-- Work instruction --
Gather every line below where "removed" appears.

-- Data provided --
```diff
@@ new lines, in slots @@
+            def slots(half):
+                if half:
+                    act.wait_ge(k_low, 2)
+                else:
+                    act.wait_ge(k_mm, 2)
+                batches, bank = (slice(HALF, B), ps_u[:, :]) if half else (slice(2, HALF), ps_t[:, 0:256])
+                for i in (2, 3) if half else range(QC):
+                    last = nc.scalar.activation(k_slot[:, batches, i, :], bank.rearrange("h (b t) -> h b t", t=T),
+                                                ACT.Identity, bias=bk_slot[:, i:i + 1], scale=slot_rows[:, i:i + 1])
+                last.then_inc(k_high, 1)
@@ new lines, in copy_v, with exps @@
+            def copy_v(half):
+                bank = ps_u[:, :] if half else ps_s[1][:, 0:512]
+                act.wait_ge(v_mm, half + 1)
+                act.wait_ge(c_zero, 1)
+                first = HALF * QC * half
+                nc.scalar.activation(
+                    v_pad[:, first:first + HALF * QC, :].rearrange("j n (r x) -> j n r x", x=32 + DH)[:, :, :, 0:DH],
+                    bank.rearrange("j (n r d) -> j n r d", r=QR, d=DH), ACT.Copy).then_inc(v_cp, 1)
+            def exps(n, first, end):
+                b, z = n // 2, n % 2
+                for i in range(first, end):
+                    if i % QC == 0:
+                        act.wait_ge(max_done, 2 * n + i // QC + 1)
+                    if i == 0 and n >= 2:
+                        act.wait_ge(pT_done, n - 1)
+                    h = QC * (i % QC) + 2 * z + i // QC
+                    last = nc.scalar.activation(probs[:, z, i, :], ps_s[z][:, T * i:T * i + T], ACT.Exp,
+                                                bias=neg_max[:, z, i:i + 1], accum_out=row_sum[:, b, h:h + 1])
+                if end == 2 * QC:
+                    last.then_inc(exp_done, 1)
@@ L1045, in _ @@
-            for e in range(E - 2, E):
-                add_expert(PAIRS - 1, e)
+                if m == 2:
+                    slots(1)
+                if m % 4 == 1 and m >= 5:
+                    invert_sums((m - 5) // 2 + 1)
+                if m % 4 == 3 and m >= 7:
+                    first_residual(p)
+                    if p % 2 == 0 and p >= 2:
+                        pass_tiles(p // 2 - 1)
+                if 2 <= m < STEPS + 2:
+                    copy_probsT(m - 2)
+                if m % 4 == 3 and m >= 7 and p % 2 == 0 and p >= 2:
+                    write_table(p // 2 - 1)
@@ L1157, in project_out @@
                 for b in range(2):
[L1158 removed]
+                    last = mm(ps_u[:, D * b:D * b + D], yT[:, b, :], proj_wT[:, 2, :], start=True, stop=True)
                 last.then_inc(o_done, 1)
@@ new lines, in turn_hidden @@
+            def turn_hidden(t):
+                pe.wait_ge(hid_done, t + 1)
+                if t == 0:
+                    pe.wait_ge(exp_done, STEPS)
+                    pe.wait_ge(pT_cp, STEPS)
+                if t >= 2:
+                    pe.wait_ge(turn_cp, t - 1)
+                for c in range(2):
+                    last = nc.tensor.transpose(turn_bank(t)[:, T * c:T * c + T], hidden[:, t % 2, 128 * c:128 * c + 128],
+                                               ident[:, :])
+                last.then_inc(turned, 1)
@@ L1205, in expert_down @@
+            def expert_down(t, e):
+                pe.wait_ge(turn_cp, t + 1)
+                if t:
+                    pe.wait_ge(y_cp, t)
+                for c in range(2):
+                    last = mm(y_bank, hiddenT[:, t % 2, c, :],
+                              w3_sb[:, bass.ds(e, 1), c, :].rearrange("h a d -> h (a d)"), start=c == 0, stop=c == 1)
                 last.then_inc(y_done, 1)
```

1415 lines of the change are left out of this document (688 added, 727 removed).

-- Task result --
[L1158 removed]
1415 lines of the change are left out of this document (688 added, 727 removed).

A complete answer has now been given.